Vor dem dritten Jahrestag der Anti-Mubarak-Revolte ist Ägypten gespaltener denn je

Kairo. Das hatten die Bürger der inneren Bezirke von Kairo so noch nicht erlebt: Kurz nach 6.00 Uhr in der Früh schreckte sie am Freitag eine laute Explosion aus dem Schlaf. Über Chan al-Kalili, der historischen Altstadt, stieg eine schwarze Rauchsäule hoch. Vor dem Sicherheitsdirektorat der Kairoer Polizei hatte sich ein Selbstmordattentäter mit seinem Fahrzeug in die Luft gesprengt. Er riss vier Menschen mit in den Tod. Wenig später explodierten im Westen Kairos zwei weitere Sprengsätze. Der eine Anschlag tötete einen Polizisten, der andere blieb ohne Folgen. Vor einem Kino im Westen Kairos ist am Freitagnachmittag eine vierte Bombe explodiert. Ein Mensch wurde getötet, sieben weitere erlitten Verletzungen.

Drei Jahre nach der Entmachtung des Langzeitherrschers Husni Mubarak und ein halbes Jahr nach dem Sturz seines gewählten islamistischen Nachfolgers Mohammed Mursi hat der Bombenterror Kairo erreicht. Zu dem Anschlag vor dem Sicherheitsdirektorat bekannte sich die al-Qaida-nahe Gruppe Ansar Beit al-Makdis. Sie kommt von der unruhigen Halbinsel Sinai. Auf ihr Konto gehen bisher mehrere Anschläge auf gut geschützte Objekte des ägyptischen Sicherheitsapparats in der Provinz. In Kairo unternahm die Gruppe im letzten Herbst einen Attentatsversuch auf Innenminister Mohammed Ibrahim, der fehlschlug.

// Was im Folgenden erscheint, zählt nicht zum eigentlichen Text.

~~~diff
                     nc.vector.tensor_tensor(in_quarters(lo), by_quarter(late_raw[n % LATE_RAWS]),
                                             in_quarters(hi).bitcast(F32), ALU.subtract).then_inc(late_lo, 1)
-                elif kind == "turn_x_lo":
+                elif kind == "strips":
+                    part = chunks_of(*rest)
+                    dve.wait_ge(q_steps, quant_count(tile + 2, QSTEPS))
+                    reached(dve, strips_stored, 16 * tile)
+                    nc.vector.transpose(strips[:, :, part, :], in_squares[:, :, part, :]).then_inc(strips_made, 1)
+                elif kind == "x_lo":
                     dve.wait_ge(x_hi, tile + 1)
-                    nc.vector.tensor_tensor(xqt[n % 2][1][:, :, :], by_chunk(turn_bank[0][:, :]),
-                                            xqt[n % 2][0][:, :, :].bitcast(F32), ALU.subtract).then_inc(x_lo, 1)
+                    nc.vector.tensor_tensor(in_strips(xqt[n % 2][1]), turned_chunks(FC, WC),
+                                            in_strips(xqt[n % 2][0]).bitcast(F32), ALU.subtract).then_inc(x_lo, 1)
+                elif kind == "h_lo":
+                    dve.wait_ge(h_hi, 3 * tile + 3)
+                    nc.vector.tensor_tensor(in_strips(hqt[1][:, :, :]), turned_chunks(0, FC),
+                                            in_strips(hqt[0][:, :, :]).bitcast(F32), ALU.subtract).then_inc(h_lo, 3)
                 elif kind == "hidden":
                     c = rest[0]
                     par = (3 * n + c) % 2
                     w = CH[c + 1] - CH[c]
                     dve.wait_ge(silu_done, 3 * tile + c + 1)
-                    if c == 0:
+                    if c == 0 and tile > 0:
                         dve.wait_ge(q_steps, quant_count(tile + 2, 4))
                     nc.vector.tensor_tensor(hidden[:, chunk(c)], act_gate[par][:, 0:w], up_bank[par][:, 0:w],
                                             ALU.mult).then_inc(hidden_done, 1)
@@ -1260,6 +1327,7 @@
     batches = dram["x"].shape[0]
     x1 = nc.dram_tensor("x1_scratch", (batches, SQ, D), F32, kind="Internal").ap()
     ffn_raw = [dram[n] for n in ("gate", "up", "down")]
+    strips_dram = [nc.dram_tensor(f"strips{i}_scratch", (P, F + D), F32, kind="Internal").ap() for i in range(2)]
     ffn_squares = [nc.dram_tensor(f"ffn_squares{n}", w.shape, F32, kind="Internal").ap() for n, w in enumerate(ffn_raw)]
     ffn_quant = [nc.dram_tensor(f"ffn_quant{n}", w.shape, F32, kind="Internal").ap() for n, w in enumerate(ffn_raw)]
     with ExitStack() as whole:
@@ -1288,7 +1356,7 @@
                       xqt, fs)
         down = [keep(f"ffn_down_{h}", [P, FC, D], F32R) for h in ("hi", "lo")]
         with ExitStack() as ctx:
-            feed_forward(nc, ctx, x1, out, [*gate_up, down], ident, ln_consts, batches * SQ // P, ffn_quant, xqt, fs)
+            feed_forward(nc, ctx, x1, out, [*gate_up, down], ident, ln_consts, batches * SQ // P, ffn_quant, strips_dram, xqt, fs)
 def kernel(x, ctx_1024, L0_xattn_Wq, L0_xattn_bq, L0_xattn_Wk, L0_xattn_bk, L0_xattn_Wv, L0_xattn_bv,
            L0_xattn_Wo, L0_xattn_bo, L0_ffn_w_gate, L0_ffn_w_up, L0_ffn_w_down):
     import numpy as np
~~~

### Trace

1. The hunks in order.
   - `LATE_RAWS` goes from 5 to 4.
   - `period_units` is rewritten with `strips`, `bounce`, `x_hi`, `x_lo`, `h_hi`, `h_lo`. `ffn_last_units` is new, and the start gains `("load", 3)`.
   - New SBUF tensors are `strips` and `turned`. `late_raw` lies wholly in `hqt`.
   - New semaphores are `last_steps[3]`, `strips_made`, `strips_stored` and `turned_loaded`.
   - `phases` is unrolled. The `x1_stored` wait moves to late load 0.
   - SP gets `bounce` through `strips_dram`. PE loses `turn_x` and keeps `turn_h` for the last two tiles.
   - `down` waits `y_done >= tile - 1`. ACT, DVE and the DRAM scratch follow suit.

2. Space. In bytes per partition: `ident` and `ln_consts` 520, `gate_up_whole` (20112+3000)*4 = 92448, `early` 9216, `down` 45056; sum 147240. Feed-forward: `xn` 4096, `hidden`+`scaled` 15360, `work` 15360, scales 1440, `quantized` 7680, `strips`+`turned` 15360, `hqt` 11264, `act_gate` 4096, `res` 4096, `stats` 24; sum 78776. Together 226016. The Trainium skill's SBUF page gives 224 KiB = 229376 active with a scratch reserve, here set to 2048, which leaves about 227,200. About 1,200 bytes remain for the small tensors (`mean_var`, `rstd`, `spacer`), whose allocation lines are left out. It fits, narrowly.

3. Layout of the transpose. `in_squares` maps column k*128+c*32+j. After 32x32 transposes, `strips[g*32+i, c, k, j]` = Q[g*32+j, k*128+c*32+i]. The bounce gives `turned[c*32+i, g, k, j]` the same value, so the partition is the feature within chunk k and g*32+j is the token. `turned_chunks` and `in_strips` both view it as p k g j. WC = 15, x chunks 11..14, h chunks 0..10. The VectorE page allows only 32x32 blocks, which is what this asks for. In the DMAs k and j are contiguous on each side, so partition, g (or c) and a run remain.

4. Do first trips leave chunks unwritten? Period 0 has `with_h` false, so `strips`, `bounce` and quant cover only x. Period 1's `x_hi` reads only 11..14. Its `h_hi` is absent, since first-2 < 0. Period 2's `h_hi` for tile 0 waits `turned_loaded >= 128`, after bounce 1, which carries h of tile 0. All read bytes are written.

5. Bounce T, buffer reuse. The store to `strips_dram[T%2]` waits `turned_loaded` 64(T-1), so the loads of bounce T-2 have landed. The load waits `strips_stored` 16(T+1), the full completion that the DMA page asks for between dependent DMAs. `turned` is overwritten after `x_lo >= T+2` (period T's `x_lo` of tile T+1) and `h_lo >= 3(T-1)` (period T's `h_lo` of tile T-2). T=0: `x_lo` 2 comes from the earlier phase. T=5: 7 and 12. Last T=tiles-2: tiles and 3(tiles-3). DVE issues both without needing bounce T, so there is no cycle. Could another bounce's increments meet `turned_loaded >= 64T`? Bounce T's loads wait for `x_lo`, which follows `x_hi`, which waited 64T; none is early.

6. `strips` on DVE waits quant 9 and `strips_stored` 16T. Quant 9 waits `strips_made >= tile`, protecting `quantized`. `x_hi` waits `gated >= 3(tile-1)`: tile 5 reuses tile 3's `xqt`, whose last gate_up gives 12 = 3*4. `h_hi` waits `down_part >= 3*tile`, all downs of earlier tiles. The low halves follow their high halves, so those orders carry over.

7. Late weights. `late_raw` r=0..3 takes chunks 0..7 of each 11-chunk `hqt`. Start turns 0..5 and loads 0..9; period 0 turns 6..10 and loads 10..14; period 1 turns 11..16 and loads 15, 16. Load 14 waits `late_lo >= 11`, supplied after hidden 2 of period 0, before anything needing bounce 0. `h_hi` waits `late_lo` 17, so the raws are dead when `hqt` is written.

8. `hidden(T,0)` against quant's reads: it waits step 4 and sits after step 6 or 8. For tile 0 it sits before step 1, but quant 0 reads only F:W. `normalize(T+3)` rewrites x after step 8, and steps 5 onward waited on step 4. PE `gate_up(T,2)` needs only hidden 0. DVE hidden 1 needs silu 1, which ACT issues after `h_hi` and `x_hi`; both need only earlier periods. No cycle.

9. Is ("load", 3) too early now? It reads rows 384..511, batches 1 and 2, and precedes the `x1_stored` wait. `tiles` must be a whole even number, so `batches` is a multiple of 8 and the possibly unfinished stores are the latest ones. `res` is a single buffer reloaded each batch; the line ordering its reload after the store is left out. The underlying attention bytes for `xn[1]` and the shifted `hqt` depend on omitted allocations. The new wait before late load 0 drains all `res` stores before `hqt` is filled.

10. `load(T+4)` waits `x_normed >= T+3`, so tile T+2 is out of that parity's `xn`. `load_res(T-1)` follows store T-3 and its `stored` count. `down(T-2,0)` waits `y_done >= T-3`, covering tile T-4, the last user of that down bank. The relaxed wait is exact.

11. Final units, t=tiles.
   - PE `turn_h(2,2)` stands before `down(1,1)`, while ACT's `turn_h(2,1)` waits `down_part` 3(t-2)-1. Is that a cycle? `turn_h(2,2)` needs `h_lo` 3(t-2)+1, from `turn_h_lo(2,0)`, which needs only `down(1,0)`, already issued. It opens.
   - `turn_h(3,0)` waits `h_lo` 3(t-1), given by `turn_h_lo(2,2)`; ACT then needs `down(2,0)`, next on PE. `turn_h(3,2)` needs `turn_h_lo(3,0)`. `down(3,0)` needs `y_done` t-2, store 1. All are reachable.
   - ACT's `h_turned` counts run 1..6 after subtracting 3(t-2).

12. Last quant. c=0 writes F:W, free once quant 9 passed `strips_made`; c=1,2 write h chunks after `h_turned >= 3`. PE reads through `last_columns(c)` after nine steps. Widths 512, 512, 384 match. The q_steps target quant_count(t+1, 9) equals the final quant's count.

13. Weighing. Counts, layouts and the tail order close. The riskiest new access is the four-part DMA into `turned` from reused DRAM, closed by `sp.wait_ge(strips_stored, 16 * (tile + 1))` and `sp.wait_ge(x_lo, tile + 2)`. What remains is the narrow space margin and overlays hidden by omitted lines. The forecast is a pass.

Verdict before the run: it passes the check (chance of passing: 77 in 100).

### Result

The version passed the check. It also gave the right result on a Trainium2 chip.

Der Selbstmordanschlag am Freitag trug Spuren präziser Planung. Der Attentäter durchbrach die Sperre vor der Zentrale just zu dem Zeitpunkt, als deren Besatzung wegen der morgendlichen Wachablöse abgelenkt war. Die massive Beschädigung des gegenüberliegenden Museums für Islamische Kunst nahmen die Terroristen in Kauf. Die Nerven liegen blank, Ausländer können schnell zu Sündenböcken werden. Der ARD-Kameramann Martin Krüger und zwei seiner ägyptischen Mitarbeiter entgingen beim Drehen am Anschlagsort nur knapp einem Lynchmord. Sie wurden als „Verräter“ beschimpft, geschlagen und mit Rasierklingen verletzt. Im privaten Fernsehsender al-Hajat rief ein Anrufer die Menschen dazu auf, „Terrorverdächtige“ durch sogenannte „Bürger-Festnahmen“ dingfest zu machen.

An diesem Sonnabend begeht Ägypten den dritten Jahrestag des Beginns der Revolte, die 18 Tage später in den Sturz Mubaraks mündete. Die Ansar-Terroristen wählten den Zeitpunkt ihres Anschlags offenbar in der Absicht, die gespannte Situation weiter zuzuspitzen. Doch auch die gegenwärtigen Machthaber tragen zur Eskalation bei. Sie wollen den Gedenktag mit großen Jubel-Kundgebungen vereinnahmen.

Die Revolutionäre von damals empfinden das als puren Zynismus. Viele ihrer Führer sitzen wegen des Verstoßes gegen repressive Gesetze im Gefängnis, wie sie schon zu Mubaraks Zeiten gegolten hatten. Die Regierung glorifiziert nun jene Polizei als „Retterin der Demokratie“, deren Willkür und Brutalität die Menschenmassen vor drei Jahren gegen Mubarak zusammengeschweißt haben.